INFORMATION:
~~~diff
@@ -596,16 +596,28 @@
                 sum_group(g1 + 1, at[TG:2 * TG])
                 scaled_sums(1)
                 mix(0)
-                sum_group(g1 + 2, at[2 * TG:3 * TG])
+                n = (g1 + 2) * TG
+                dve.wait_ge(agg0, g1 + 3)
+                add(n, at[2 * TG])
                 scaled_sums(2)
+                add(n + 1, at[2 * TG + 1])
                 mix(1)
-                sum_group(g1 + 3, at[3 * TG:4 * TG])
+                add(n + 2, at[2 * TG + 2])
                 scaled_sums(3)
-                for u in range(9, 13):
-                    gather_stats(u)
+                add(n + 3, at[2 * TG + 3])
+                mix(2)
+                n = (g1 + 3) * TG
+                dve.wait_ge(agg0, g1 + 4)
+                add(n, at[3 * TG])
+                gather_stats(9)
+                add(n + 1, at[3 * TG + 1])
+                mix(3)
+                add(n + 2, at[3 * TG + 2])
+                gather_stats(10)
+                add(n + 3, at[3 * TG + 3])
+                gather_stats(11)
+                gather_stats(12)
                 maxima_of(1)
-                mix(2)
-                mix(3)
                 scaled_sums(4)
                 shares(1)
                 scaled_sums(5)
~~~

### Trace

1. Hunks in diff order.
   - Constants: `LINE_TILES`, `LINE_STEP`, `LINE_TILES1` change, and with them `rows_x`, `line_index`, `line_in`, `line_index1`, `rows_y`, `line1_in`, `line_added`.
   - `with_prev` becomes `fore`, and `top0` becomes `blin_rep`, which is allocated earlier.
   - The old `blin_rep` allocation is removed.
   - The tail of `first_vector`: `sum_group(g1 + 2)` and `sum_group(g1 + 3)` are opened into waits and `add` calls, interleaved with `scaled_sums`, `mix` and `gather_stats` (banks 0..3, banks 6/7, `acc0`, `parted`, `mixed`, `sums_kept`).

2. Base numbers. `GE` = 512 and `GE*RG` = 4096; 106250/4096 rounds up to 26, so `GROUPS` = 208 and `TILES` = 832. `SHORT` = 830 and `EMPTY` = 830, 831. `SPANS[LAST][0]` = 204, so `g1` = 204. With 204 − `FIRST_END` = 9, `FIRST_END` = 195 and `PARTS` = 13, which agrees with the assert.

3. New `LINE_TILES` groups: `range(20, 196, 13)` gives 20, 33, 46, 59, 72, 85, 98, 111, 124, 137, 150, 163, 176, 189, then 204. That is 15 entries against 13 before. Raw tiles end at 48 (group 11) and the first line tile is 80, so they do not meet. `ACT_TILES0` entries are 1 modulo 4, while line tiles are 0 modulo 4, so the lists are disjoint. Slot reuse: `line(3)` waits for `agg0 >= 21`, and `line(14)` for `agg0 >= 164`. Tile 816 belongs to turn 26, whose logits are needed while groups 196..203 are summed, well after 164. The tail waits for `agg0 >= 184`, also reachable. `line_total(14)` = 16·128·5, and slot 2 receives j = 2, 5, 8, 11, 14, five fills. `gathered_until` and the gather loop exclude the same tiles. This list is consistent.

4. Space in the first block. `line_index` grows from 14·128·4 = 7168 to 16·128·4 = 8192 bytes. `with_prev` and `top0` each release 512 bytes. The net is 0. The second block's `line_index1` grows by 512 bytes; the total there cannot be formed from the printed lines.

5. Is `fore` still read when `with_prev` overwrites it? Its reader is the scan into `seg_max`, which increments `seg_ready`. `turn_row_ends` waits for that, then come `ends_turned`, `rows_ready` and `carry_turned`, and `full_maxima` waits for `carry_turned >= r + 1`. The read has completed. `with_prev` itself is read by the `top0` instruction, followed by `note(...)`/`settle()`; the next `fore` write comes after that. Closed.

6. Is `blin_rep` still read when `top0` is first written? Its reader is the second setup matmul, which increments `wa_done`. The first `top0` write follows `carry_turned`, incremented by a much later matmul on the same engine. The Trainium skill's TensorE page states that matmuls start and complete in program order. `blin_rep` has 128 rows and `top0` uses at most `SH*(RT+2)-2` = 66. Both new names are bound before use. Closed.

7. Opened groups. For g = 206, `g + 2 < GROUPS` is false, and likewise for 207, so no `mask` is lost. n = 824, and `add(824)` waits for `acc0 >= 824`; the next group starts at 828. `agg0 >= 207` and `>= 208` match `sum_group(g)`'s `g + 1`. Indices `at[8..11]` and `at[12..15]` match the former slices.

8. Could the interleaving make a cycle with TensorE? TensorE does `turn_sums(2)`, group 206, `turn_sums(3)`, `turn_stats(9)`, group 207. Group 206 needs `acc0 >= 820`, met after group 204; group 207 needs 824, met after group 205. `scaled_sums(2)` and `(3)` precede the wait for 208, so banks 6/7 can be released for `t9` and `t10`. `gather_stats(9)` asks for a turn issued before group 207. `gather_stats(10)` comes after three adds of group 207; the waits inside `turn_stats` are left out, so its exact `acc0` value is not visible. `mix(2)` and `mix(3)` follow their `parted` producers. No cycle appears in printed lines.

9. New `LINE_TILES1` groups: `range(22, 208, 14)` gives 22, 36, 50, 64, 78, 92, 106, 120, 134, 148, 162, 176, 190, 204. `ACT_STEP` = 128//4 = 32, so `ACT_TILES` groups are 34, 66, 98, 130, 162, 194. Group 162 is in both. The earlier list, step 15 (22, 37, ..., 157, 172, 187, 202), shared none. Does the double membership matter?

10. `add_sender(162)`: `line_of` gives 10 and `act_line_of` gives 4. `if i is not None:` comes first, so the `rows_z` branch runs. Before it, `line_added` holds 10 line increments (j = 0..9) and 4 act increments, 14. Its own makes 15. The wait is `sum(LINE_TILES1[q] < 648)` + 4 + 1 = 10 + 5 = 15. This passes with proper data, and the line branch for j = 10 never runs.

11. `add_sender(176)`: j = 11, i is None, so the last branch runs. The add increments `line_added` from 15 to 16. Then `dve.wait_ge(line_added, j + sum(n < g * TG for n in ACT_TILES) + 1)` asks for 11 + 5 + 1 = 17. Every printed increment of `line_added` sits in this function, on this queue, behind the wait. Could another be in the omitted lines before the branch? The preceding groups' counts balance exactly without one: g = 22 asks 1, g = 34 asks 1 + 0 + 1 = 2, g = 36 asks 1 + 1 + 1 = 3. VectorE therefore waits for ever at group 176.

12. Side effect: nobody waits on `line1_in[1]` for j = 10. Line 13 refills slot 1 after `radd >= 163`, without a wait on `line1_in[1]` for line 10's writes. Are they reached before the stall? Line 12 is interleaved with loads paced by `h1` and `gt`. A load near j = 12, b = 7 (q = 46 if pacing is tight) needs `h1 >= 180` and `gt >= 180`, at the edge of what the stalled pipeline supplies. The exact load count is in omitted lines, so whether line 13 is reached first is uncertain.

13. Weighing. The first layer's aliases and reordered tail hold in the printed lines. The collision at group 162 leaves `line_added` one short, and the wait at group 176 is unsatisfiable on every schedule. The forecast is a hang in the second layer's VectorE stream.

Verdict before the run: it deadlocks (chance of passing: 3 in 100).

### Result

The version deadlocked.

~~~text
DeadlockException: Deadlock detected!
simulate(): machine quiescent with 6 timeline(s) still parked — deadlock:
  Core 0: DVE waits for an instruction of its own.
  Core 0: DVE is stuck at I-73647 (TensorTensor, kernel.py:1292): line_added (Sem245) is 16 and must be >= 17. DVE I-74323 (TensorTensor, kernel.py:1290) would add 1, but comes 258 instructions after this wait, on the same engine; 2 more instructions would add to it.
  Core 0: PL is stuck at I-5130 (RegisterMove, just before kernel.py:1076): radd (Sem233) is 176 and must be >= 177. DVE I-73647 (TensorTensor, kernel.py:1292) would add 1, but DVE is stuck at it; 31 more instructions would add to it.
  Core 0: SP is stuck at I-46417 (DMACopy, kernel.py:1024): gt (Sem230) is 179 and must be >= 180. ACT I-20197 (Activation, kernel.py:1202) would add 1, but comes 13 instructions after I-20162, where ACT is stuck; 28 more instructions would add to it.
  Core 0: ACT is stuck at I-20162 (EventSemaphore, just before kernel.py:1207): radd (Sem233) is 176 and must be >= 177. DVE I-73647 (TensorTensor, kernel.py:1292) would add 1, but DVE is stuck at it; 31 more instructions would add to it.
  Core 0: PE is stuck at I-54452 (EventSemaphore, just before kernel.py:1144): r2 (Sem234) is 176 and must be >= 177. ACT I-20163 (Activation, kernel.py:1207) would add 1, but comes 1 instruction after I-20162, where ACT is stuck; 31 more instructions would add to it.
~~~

ABOUT THIS EXERCISE: Keep both end lines and retype everything in the records above from the line containing "change, and with" through the line containing "2. Base numbers.", exactly, with nothing else.

REPLY:
   - Constants: `LINE_TILES`, `LINE_STEP`, `LINE_TILES1` change, and with them `rows_x`, `line_index`, `line_in`, `line_index1`, `rows_y`, `line1_in`, `line_added`.
   - `with_prev` becomes `fore`, and `top0` becomes `blin_rep`, which is allocated earlier.
   - The old `blin_rep` allocation is removed.
   - The tail of `first_vector`: `sum_group(g1 + 2)` and `sum_group(g1 + 3)` are opened into waits and `add` calls, interleaved with `scaled_sums`, `mix` and `gather_stats` (banks 0..3, banks 6/7, `acc0`, `parted`, `mixed`, `sums_kept`).

2. Base numbers. `GE` = 512 and `GE*RG` = 4096; 106250/4096 rounds up to 26, so `GROUPS` = 208 and `TILES` = 832. `SHORT` = 830 and `EMPTY` = 830, 831. `SPANS[LAST][0]` = 204, so `g1` = 204. With 204 − `FIRST_END` = 9, `FIRST_END` = 195 and `PARTS` = 13, which agrees with the assert.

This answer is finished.